— What the task asks —
Search the records for the word "slot" and copy each line in which it appears.
(Beginning of Given data)
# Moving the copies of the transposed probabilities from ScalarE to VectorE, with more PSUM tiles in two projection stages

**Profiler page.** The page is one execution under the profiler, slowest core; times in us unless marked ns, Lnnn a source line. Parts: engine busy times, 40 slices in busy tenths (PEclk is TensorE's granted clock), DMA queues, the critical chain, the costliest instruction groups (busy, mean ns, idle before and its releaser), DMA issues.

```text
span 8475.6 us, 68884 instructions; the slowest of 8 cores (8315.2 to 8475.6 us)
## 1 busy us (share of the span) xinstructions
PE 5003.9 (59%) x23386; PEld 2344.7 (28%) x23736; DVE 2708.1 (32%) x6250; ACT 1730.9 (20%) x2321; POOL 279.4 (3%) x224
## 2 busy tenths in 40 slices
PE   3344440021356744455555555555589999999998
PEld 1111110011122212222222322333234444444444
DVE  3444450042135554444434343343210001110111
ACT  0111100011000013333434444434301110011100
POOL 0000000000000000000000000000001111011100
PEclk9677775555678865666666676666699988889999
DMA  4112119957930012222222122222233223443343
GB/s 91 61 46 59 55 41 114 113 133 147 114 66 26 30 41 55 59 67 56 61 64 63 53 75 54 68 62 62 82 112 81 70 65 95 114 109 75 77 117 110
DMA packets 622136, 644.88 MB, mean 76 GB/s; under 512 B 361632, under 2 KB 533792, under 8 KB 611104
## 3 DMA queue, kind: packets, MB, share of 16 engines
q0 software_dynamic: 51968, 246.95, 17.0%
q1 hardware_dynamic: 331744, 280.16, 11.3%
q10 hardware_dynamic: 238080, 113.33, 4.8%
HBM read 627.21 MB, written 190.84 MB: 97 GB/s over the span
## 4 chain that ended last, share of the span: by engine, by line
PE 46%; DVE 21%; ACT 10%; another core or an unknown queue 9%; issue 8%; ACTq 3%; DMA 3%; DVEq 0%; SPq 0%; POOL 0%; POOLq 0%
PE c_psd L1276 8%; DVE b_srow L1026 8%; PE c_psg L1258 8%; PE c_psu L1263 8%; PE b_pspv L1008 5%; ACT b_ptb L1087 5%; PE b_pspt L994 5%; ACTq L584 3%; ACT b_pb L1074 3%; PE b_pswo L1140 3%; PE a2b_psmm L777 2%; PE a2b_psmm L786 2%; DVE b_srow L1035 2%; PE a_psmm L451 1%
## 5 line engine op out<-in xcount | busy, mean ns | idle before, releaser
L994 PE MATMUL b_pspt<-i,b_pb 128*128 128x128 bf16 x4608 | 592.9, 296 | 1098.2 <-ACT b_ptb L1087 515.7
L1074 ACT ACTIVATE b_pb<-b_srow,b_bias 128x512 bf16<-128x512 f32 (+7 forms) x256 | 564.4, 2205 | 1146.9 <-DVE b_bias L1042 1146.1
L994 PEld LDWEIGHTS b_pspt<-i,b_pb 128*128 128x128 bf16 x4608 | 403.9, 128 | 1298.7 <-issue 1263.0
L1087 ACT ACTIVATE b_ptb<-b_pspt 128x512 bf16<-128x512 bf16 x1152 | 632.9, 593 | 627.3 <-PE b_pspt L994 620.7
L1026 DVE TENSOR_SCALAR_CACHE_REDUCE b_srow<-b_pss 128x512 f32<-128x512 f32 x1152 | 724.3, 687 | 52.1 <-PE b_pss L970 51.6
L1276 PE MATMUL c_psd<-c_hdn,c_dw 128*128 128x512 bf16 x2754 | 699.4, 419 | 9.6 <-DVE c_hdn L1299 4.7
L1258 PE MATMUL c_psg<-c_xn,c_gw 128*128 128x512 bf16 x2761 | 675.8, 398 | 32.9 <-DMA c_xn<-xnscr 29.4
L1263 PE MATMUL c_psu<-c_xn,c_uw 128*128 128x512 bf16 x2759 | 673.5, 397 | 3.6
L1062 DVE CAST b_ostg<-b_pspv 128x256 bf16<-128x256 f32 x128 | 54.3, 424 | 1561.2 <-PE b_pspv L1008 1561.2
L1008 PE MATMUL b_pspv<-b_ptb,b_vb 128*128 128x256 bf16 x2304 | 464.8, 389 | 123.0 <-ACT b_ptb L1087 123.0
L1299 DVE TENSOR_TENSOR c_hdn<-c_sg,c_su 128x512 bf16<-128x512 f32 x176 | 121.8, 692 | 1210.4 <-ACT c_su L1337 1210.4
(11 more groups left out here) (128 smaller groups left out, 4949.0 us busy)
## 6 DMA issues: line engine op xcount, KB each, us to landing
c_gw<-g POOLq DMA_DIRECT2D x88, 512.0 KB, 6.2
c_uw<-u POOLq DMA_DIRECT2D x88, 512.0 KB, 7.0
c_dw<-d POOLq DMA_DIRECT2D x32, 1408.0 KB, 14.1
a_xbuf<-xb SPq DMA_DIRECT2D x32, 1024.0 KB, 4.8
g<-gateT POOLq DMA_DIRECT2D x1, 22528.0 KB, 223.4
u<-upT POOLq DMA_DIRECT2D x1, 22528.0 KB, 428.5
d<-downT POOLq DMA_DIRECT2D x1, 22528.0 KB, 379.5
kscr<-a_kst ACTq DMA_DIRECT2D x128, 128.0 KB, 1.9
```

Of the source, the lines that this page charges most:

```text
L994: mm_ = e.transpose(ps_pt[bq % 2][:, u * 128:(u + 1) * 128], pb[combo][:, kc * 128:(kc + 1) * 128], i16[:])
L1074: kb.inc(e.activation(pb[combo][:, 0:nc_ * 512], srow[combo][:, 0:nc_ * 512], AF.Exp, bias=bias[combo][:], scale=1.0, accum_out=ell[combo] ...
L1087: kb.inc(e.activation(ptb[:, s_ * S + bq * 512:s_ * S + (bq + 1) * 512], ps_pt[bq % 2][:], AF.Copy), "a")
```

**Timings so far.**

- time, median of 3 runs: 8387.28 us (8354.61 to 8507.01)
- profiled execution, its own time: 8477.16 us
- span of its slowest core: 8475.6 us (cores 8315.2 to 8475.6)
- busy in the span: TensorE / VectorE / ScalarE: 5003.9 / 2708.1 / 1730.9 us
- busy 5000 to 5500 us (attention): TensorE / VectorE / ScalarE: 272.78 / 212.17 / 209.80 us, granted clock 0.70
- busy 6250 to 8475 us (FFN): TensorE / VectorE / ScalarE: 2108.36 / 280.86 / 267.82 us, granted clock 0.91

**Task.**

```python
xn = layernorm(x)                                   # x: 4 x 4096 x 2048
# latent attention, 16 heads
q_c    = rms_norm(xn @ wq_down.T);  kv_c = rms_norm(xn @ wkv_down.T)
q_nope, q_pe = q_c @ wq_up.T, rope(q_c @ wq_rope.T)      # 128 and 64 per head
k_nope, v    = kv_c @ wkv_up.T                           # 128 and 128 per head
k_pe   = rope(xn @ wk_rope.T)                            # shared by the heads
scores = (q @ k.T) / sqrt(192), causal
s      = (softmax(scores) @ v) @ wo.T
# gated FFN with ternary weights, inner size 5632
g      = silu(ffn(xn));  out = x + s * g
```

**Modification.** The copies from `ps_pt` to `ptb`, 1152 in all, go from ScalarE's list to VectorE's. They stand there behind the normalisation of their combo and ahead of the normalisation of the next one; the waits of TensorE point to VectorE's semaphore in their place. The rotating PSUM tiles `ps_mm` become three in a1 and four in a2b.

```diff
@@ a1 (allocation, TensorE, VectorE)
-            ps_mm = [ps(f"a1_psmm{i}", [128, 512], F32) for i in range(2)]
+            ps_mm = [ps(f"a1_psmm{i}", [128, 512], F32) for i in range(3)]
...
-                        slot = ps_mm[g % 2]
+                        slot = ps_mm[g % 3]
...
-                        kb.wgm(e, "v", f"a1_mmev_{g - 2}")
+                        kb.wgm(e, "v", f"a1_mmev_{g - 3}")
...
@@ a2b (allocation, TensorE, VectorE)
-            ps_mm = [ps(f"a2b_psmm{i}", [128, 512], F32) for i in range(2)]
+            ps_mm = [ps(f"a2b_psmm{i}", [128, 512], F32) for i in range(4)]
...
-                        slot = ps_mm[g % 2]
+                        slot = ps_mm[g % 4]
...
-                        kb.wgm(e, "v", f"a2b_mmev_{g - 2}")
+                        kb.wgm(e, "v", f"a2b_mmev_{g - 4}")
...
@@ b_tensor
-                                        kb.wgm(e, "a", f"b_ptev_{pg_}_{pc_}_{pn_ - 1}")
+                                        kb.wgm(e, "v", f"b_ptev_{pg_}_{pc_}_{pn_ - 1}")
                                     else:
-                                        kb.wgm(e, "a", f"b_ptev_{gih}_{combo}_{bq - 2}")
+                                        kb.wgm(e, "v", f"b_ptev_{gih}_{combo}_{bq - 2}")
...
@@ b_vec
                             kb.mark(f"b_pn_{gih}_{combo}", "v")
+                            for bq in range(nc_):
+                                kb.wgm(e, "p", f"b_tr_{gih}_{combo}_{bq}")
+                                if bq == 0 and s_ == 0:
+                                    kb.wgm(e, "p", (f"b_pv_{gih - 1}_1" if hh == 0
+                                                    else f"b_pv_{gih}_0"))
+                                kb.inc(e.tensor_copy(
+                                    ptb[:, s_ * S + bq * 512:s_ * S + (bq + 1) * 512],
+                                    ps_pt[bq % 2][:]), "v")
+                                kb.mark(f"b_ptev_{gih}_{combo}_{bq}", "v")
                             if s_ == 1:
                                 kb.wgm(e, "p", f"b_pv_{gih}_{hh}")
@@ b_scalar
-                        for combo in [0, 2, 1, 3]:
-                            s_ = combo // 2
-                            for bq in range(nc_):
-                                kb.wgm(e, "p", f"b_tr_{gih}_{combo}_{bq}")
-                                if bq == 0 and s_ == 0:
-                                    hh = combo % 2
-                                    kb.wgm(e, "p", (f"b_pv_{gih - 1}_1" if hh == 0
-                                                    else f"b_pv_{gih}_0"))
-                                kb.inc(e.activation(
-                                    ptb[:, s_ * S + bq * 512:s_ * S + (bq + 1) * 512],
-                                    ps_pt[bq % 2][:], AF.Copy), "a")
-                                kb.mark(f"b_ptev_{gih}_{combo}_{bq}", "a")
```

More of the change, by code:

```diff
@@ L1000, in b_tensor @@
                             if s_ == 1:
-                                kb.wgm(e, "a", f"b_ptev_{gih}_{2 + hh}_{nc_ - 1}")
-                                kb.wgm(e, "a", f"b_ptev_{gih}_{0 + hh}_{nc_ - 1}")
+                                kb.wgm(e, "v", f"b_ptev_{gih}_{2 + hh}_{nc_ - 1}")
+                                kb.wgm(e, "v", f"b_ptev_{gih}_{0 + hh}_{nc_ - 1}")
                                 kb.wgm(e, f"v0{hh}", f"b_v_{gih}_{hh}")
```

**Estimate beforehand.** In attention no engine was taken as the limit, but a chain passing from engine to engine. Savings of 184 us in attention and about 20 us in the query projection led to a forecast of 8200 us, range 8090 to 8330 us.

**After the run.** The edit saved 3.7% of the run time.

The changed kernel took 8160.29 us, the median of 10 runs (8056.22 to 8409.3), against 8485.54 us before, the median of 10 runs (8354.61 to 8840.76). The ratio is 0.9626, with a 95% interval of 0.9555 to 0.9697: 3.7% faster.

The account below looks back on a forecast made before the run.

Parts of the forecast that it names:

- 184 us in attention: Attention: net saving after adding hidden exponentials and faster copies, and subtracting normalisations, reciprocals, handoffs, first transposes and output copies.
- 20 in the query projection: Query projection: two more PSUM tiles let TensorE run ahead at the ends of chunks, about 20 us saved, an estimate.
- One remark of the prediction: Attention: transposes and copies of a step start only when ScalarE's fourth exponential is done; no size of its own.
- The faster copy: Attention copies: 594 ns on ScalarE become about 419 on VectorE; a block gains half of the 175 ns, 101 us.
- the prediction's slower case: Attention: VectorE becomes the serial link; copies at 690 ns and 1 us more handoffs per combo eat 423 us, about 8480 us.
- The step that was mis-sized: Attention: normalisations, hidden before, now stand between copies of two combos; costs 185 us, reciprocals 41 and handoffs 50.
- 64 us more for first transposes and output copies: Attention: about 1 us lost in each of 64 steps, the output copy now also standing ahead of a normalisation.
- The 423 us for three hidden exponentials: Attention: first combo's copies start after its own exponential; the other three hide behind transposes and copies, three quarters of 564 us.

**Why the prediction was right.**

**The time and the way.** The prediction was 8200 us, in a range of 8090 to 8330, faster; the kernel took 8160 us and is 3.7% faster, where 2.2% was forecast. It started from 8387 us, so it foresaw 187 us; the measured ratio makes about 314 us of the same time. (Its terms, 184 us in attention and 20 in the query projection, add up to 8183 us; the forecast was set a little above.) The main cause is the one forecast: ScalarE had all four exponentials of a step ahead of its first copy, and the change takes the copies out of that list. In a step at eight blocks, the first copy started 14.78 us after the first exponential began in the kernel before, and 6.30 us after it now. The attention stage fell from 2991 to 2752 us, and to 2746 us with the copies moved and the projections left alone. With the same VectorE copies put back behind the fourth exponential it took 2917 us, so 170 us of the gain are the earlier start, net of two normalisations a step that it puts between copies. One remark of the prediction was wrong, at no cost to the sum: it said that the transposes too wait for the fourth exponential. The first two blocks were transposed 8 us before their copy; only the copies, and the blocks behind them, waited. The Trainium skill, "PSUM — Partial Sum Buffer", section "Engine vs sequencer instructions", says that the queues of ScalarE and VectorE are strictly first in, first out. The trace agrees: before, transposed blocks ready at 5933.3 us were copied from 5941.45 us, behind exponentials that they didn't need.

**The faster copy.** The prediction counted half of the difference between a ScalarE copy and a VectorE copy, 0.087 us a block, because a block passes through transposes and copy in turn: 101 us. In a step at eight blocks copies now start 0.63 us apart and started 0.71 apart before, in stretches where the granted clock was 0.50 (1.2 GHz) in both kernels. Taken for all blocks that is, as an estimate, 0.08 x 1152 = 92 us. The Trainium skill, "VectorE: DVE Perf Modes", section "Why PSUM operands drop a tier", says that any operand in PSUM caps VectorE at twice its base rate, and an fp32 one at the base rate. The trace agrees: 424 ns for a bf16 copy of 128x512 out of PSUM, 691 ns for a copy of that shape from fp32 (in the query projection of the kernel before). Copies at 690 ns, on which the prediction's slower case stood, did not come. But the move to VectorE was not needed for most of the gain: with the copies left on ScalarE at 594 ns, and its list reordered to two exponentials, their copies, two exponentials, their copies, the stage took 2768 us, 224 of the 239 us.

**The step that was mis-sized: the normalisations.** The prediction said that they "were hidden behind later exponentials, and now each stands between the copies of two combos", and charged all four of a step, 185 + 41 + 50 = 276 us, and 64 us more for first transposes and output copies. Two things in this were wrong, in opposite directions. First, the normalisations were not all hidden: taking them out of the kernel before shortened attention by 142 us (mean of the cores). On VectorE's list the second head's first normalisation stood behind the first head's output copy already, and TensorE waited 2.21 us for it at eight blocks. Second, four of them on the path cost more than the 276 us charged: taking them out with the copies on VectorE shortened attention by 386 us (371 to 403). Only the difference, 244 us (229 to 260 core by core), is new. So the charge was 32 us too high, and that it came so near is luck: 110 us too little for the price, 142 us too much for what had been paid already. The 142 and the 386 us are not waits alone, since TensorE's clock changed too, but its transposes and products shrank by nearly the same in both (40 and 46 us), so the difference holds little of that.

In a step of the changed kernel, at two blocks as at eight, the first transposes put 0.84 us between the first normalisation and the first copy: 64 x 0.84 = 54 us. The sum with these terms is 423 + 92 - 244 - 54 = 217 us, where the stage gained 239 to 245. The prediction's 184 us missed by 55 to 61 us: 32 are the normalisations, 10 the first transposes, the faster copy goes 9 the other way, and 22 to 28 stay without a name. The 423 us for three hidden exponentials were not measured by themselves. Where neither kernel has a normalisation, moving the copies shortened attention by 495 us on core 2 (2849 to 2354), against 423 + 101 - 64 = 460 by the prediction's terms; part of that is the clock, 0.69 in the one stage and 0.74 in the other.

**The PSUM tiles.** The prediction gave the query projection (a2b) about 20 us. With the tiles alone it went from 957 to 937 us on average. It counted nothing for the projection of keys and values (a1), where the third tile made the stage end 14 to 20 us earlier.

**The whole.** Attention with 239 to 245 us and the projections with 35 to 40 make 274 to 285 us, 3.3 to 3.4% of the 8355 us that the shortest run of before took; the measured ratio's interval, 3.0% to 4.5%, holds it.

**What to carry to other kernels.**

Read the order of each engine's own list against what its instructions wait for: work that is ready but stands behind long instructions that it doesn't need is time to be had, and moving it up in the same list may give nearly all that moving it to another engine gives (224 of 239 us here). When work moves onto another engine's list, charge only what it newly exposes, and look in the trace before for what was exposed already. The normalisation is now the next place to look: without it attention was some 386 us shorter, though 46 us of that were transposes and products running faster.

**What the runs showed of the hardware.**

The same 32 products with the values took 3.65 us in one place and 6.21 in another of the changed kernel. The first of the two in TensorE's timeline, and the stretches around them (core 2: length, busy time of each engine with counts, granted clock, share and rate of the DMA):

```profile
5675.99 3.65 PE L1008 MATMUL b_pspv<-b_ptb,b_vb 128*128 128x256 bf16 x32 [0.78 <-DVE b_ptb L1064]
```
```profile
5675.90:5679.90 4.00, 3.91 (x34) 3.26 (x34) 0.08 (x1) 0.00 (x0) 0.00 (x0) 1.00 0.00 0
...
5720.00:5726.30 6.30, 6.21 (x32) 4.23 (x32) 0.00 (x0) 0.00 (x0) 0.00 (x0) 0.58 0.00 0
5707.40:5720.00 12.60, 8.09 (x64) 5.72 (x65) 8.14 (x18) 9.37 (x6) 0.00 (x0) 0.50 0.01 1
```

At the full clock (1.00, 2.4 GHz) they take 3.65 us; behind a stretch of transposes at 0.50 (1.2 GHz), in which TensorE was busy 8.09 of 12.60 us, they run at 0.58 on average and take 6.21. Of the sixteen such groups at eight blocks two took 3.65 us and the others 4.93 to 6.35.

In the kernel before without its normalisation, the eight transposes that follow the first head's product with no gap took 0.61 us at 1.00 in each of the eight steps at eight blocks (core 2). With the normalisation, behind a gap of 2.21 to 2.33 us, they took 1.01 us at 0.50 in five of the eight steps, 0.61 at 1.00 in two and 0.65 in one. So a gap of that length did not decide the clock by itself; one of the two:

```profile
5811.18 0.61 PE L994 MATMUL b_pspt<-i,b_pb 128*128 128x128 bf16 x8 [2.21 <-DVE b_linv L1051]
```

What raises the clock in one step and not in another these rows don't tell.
(End of Given data)
— Problem solution —
-                        slot = ps_mm[g % 2]
+                        slot = ps_mm[g % 3]
-                        slot = ps_mm[g % 2]
+                        slot = ps_mm[g % 4]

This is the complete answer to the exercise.